COVID-19 – Can, or should, employers insist on employees being vaccinated?
As vaccinations become more widely available we are all faced with the decision of whether to take the coronavirus vaccination or not.
The vaccine is a means of protecting the health and safety of staff because it could help make the workplace more secure and give employees, customers or clients more confidence about a return to work and a return to a more normal way of doing business.
However, employers should be mindful of certain risks when considering their position on vaccination.
This is because the Government has not made vaccination mandatory and this is likely to make it difficult for employers to compel an existing employee to take the vaccine. ACAS has advised that “Employers should support staff in getting the vaccine, but they cannot force staff to be vaccinated”.
The UK justice minister Robert Buckland recently speculated that it may be legal for some companies to insist on new employees being vaccinated as a condition of their employment. In the UK some employers, including care homes and social care providers, are adopting “no jab, no job” policies for new employees. This remains controversial but could be justified where there is a very clear rationale for such an approach.

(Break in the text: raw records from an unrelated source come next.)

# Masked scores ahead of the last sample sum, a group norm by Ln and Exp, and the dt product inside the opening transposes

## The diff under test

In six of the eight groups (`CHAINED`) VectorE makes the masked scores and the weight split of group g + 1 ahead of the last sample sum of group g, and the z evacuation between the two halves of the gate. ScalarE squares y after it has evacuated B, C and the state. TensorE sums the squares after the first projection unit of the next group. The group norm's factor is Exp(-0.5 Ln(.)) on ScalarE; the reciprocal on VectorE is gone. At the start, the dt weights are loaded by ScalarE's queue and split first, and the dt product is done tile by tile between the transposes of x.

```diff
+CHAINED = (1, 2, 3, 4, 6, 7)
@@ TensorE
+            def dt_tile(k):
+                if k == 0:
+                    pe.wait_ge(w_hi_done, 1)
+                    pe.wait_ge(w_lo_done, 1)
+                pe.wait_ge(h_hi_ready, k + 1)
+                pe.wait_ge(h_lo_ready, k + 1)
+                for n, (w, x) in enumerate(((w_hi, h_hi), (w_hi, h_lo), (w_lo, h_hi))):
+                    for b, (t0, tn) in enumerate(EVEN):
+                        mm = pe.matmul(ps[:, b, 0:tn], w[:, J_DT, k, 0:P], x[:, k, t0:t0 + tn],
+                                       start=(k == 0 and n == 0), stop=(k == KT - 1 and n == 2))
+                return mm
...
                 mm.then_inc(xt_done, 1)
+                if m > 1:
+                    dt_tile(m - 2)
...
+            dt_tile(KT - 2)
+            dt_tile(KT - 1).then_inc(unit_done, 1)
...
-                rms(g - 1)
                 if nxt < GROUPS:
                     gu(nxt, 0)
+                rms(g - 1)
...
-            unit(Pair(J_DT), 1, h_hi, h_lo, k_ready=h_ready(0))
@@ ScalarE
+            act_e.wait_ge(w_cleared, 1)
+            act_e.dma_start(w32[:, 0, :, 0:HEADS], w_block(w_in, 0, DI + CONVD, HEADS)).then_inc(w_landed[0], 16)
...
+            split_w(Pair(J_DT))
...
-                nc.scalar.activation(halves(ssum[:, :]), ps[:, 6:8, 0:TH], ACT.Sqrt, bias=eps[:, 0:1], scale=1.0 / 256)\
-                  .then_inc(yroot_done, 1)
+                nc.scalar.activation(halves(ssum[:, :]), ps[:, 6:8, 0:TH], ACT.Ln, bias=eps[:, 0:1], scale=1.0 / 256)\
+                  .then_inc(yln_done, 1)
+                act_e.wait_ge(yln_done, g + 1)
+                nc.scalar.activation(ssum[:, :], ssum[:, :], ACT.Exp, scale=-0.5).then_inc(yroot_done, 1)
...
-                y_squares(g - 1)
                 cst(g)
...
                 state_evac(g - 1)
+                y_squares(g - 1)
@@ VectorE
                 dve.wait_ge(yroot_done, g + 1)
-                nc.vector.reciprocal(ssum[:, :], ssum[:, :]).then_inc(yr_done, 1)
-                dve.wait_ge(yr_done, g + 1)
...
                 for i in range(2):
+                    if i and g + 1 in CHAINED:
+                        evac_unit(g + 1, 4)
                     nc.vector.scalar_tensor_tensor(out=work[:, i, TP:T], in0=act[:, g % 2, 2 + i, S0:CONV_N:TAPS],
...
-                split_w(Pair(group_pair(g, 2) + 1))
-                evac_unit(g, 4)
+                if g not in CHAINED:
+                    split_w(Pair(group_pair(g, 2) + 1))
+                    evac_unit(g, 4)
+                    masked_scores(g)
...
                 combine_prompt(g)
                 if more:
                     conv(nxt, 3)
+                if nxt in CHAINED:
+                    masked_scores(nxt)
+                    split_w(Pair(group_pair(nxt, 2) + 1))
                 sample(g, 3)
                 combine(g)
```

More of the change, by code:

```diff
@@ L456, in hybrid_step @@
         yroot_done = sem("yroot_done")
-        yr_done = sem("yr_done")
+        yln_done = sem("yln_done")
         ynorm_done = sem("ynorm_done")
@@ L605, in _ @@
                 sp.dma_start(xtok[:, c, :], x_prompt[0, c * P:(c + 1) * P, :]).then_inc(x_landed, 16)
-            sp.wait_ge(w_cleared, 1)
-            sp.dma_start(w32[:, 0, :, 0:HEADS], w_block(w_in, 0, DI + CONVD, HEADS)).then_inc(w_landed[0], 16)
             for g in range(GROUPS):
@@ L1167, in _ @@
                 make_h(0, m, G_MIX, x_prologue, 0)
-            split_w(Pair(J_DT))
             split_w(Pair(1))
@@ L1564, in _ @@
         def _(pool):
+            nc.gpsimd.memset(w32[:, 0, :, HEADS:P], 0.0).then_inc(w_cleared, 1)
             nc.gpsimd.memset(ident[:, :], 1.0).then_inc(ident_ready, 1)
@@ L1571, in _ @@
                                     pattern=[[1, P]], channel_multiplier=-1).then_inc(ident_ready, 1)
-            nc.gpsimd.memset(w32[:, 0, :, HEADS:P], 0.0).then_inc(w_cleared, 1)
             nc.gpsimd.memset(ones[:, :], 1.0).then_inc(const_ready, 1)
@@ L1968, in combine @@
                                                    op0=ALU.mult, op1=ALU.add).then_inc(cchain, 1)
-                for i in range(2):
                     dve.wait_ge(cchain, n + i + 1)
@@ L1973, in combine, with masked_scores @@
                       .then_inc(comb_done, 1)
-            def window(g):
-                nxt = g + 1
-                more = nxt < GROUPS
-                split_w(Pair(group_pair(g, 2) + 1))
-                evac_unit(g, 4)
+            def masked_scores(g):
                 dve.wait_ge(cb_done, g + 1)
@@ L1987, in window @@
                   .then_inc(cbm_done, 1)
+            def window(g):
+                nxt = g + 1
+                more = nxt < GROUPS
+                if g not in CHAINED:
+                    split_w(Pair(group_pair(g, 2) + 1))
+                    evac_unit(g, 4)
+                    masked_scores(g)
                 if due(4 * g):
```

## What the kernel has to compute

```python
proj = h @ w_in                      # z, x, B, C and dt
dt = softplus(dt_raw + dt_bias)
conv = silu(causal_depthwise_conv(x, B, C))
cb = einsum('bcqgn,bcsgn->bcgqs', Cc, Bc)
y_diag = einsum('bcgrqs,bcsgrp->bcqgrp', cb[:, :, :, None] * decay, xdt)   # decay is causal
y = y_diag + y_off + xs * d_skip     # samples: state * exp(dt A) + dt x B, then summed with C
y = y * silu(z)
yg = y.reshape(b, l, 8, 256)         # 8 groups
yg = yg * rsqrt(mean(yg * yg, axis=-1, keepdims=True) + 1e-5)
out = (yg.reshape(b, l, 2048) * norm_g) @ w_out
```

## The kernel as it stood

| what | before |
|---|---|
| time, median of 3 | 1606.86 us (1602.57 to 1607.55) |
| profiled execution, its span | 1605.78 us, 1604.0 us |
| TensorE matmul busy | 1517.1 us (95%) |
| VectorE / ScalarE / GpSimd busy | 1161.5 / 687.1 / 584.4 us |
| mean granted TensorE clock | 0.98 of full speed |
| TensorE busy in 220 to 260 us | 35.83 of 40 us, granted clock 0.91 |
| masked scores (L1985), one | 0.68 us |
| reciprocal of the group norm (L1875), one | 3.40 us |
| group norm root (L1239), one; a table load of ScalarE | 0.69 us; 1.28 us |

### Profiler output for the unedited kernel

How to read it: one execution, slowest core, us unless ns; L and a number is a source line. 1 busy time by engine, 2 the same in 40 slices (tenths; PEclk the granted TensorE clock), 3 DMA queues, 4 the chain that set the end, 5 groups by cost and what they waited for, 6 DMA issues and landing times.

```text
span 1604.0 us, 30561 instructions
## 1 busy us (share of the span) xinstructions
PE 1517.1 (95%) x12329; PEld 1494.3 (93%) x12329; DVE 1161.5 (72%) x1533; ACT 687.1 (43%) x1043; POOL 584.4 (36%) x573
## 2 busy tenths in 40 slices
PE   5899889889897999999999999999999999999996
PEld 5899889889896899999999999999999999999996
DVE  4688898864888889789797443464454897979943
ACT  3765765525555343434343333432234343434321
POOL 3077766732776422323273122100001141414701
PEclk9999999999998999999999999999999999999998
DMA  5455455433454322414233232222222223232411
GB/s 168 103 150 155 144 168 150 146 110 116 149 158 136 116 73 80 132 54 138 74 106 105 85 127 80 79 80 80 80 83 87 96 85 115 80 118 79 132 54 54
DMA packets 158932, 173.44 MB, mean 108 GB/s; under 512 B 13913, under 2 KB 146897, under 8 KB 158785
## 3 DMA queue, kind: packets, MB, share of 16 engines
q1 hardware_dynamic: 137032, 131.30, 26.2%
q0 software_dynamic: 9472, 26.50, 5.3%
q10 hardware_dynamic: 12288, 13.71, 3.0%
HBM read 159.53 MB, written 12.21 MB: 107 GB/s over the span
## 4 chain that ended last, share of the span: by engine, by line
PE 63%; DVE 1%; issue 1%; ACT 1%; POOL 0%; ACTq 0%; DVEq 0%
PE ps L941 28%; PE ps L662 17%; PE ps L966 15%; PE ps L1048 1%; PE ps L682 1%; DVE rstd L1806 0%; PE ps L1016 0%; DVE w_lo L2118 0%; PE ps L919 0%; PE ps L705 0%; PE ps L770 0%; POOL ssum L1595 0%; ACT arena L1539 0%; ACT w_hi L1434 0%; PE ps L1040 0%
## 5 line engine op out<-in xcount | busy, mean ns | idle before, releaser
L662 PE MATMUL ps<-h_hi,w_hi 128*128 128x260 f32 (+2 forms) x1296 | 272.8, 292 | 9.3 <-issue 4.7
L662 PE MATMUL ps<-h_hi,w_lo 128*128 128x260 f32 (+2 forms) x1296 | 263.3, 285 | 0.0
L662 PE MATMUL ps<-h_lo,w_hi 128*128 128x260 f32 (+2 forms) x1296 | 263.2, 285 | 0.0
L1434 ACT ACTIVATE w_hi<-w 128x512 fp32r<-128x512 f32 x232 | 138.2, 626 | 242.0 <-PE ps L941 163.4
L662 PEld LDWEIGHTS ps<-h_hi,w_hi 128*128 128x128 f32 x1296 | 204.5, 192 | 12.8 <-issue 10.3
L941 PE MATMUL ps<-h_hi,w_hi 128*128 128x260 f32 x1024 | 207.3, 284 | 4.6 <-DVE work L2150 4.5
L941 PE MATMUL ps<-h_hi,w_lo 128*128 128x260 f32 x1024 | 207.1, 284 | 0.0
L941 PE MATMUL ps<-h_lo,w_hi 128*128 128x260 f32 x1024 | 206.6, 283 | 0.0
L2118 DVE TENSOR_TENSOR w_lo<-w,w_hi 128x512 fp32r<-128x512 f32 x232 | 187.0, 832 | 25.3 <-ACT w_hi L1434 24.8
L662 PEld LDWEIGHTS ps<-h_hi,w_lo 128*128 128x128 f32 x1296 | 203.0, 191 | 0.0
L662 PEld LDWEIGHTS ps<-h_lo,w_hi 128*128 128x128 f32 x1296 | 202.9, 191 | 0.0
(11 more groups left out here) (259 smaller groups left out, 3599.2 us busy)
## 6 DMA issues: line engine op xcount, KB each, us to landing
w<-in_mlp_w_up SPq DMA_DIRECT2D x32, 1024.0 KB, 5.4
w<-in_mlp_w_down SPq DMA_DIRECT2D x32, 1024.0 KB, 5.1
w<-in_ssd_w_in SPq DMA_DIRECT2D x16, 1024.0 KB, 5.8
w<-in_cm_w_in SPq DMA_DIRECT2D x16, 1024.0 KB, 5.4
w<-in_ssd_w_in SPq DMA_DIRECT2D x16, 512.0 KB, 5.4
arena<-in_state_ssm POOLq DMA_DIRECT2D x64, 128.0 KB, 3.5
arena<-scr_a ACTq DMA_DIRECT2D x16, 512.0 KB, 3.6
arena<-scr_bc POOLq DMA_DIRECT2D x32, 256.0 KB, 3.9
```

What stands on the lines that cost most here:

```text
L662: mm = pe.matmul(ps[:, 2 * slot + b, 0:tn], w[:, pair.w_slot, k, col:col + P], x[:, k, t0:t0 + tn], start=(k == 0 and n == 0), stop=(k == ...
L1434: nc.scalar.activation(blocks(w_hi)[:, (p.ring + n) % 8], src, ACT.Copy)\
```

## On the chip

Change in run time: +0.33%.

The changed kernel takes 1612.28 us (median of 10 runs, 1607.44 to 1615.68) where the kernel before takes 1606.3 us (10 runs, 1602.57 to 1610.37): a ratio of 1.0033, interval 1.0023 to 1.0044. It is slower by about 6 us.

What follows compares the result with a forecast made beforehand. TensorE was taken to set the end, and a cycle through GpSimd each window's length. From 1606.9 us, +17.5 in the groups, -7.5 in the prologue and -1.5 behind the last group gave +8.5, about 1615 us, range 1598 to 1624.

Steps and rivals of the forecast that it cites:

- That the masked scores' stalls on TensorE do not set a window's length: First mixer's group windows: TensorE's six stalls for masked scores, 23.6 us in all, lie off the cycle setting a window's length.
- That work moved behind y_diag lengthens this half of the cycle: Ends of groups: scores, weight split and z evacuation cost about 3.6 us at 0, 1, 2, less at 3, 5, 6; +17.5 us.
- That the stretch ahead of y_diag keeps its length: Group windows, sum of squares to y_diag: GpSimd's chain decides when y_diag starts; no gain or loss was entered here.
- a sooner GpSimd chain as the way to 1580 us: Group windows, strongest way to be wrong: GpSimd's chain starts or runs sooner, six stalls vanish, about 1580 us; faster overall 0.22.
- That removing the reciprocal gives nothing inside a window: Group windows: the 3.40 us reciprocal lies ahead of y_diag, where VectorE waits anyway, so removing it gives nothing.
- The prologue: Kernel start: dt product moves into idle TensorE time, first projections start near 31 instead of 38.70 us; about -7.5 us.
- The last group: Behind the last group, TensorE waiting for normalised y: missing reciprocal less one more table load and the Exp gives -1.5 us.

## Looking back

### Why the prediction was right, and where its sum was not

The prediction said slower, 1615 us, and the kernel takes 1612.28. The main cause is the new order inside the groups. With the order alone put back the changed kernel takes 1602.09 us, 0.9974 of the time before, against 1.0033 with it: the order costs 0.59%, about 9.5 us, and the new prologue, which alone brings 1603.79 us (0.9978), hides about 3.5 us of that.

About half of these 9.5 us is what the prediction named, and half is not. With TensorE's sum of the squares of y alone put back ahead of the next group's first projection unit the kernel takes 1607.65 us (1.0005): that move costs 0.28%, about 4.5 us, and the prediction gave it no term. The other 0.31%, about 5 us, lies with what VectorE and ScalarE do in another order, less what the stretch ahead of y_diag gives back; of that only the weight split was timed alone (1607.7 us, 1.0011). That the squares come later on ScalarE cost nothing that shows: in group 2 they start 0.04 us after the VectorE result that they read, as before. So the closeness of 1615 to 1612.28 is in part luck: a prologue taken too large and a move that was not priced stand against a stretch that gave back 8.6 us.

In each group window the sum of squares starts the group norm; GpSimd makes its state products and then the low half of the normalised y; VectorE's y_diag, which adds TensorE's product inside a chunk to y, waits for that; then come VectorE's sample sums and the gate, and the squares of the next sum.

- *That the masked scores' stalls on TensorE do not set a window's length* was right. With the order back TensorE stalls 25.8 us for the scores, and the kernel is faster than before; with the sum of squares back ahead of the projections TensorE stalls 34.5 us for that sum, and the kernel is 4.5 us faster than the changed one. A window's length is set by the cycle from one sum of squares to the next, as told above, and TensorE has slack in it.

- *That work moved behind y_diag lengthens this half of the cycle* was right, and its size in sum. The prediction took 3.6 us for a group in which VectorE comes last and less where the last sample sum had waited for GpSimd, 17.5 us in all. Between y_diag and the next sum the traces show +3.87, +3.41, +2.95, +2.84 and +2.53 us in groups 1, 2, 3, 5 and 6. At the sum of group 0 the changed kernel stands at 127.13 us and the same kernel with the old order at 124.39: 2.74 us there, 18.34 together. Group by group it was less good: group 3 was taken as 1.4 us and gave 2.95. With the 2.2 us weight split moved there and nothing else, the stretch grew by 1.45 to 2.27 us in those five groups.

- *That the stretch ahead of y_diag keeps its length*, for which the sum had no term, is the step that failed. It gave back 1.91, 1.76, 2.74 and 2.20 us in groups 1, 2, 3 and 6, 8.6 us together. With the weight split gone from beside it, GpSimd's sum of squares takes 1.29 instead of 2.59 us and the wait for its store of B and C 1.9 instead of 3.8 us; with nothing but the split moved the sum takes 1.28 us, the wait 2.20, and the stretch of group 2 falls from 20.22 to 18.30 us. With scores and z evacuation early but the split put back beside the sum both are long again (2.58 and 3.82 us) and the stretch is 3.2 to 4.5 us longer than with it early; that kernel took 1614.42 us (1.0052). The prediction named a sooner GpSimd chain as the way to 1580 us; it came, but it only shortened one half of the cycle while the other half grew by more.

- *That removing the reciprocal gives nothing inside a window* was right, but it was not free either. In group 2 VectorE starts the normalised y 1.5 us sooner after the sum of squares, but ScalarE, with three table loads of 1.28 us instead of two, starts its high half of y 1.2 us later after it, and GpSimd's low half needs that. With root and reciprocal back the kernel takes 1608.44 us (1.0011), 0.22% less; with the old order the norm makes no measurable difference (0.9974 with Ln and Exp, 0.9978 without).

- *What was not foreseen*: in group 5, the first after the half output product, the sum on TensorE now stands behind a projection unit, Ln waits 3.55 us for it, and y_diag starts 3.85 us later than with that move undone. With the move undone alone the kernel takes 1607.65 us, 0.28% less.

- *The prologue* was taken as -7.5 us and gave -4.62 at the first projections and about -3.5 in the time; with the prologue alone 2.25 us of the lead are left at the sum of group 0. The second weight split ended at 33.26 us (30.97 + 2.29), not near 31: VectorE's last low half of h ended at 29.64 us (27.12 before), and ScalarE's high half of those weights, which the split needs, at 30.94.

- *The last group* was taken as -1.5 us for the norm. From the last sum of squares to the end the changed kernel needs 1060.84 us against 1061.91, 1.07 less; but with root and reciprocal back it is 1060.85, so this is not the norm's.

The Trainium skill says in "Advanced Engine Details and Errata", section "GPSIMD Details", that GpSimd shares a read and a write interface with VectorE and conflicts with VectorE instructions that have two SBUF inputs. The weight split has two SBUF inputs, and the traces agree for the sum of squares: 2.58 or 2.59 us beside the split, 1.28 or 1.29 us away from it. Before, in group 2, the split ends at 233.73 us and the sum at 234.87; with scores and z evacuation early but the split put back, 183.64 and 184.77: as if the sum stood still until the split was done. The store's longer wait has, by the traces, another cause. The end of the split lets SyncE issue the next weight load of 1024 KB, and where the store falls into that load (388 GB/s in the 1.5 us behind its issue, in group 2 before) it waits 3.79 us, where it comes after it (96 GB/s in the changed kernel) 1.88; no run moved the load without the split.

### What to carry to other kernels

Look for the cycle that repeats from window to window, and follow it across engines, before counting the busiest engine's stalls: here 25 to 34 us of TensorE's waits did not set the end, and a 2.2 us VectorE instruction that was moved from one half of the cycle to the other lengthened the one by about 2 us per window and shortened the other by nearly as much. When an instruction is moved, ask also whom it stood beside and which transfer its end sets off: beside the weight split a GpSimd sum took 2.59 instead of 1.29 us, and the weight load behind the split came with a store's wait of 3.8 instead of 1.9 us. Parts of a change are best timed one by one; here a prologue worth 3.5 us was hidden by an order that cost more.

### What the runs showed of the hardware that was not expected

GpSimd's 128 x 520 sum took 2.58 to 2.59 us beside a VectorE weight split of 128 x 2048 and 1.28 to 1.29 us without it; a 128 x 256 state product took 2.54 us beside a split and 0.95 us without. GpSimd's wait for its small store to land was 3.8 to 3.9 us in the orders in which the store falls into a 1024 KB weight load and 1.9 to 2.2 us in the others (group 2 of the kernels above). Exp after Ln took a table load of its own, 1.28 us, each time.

Employers are advised to consider discrimination in employment when adopting any COVID-19 policy regarding mandatory vaccination and whether a policy could disproportionately impact particular employees. There are several reasons why an employee might not have the vaccine, which could be linked to a protected characteristic under the Equality Act 2010. Some examples are these.
- Pregnancy or sex: pregnant women have been advised not take the vaccine until more testing has been carried out.
- Religion or belief: some religions reject medicines on theological grounds.
- Disability: an individual may be unable to take the vaccine due to underlying health issues.
- Age: younger employees are unlikely to receive the vaccine until the last phase of immunisation.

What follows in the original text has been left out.